8. D’autre part, il ressort des pièces du dossier et il n’est pas contesté que M. A… a précédemment demandé l’asile en France les 14 septembre 2016 puis le 5 octobre 2020, demandes qui ont été enregistrées en procédure dite « Dublin ». Le 20 septembre 2021, le requérant a été transféré en Autriche, pays responsable de sa demande d’asile. Il n’apporte aucun élément de nature à établir que les autorités de ce pays auraient refusé d’examiner sa demande ni même qu’il en aurait formé une. Le 25 mai 2023, le requérant, revenu en France, a déposé une nouvelle demande d’asile, enregistrée une nouvelle fois en procédure dite « Dublin », laquelle doit être regardée comme une demande de réexamen de sa demande d’asile. Dès lors, l’OFII pouvait, contrairement à ce que soutient M. A…, lui refuser, en application des dispositions précitées de l’article L. 551-15 du code de l’entrée et du séjour des étrangers et du droit d’asile, le bénéfice des conditions matérielles d’accueil si l’évaluation de sa vulnérabilité n’y faisait pas obstacle. Dans ces conditions, et alors que le requérant, qui, en particulier a bénéficié d’un entretien de vulnérabilité, n’a été privé d’aucune garantie de procédure tenant à l’édiction de la décision en cause, il y a lieu de faire droit à la demande du directeur général de l’OFII tendant à ce que l’article L. 551-15 soit substitué à l’article L. 551-16 comme fondement légal de la décision.
9. En dernier lieu, M. A… soutient que la décision contestée est entachée d’une erreur manifeste d’appréciation de sa situation.
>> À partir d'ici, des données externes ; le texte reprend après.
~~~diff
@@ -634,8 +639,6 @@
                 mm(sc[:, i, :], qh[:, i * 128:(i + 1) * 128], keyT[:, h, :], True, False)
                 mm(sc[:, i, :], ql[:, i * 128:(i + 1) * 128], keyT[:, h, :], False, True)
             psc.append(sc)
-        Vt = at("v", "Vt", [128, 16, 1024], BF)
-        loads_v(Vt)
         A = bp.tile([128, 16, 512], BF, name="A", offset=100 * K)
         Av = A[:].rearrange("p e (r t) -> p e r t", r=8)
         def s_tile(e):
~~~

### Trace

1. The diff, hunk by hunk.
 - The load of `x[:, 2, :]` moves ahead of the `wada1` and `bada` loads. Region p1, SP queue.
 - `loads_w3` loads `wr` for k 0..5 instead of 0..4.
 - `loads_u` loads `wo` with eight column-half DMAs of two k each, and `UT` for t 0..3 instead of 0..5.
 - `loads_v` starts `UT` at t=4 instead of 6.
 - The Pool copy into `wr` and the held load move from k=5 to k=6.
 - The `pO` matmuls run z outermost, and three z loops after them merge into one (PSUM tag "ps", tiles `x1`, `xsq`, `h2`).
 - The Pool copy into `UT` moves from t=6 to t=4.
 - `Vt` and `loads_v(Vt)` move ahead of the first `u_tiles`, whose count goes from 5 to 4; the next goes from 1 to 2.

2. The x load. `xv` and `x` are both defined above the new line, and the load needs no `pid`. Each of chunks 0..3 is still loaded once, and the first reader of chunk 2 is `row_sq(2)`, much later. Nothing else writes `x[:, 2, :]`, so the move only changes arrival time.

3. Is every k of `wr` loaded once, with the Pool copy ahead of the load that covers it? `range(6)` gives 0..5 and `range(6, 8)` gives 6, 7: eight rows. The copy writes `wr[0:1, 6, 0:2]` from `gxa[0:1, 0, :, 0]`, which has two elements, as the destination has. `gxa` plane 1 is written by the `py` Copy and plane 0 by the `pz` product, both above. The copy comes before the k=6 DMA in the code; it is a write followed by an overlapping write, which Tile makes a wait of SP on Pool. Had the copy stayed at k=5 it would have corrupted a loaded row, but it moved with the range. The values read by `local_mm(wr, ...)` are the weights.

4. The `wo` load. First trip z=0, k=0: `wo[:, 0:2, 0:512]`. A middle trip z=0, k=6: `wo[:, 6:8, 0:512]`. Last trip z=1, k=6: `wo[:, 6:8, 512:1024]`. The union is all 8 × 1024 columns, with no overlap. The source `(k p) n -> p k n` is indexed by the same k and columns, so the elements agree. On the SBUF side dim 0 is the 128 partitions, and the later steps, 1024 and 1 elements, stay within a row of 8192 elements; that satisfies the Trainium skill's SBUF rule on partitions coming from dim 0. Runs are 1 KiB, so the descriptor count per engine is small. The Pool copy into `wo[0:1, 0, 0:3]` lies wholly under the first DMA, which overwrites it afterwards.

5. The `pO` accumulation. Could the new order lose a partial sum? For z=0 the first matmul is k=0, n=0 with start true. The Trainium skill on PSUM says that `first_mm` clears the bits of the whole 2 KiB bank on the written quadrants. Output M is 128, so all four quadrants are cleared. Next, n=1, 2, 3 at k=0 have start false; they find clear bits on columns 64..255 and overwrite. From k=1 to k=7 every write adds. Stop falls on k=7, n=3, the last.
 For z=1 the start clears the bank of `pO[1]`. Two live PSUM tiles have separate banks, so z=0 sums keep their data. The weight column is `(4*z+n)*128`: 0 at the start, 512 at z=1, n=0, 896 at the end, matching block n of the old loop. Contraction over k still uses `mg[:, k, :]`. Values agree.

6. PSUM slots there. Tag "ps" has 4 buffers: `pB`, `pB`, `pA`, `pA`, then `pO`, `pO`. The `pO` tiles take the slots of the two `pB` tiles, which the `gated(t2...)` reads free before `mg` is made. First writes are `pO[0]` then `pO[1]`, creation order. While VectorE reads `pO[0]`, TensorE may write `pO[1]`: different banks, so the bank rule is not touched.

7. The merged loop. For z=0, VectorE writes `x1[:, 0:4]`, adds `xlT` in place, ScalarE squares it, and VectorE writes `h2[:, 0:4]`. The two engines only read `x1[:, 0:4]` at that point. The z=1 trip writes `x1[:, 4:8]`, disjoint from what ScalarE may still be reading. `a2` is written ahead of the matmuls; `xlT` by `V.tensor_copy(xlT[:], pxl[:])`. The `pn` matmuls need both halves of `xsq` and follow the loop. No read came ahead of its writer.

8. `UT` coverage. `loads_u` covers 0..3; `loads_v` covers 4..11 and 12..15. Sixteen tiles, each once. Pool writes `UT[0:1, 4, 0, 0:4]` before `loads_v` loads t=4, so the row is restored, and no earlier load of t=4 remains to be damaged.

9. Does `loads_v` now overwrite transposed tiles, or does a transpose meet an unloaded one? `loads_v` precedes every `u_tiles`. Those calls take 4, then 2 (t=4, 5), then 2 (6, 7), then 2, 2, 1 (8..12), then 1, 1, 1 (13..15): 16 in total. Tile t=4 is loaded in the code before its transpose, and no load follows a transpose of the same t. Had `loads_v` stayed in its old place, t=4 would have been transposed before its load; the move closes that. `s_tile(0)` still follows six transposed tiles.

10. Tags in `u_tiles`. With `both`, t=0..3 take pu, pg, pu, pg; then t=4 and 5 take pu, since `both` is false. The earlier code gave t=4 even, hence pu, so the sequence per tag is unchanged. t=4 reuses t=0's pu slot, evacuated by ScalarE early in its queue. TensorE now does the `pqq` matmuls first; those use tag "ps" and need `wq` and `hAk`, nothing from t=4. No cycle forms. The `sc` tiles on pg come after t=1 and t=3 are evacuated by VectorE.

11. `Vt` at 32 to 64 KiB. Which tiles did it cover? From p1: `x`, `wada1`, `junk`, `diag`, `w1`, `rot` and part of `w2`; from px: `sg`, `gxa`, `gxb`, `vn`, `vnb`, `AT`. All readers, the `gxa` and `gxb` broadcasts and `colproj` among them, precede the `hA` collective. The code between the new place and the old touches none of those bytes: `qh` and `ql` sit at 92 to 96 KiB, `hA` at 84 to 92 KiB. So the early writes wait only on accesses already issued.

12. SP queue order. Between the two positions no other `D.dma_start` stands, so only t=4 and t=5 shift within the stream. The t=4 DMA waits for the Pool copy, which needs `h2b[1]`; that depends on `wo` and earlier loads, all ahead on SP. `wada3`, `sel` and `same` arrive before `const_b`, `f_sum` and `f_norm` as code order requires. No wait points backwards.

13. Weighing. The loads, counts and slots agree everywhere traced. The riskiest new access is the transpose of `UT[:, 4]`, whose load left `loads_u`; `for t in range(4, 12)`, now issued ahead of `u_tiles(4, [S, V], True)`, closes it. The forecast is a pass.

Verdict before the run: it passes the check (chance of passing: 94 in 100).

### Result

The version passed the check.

Toutefois, il se borne à faire valoir à l’appui de ce moyen qu’il se trouve dans une situation de dénuement et de précarité, sans assortir cette allégation d’aucun élément probant ni même d’aucune précision. Partant, le moyen doit être écarté.
10. Il résulte de ce qui précède que les conclusions aux fins d’annulation doivent être rejetées, ainsi que, par voie de conséquence, celles présentées aux fins d’injonction et au titre des frais d’instance.
D É C I D E :
Article 1er : Il n’y a pas lieu de statuer sur la demande de M. A… tendant au bénéfice de l’aide juridictionnelle à titre provisoire.
Article 2 : Le surplus des conclusions de la requête de M. A… est rejeté.
Article 3 : Le présent jugement sera notifié à M. B… A… et au directeur général de l’Office français de l’immigration et de l’intégration.
Délibéré après l’audience du 16 décembre 2025, à laquelle siégeaient :
M. Huon, président,
M. Viain, premier conseiller,
Mme Froc, conseillère.
Rendu public par mise à disposition au greffe le 13 janvier 2026.
L’assesseur le plus ancien,
signé
VIAIN
Le président,
signé
C. HUON
La greffière,
signé
A. TAINSA
La République mande et ordonne au ministre de l’intérieur en ce qui le concerne, ou à tous commissaires de justice à ce requis en ce qui concerne les voies de droit commun contre les parties privées, de pourvoir à l’exécution du présent jugement.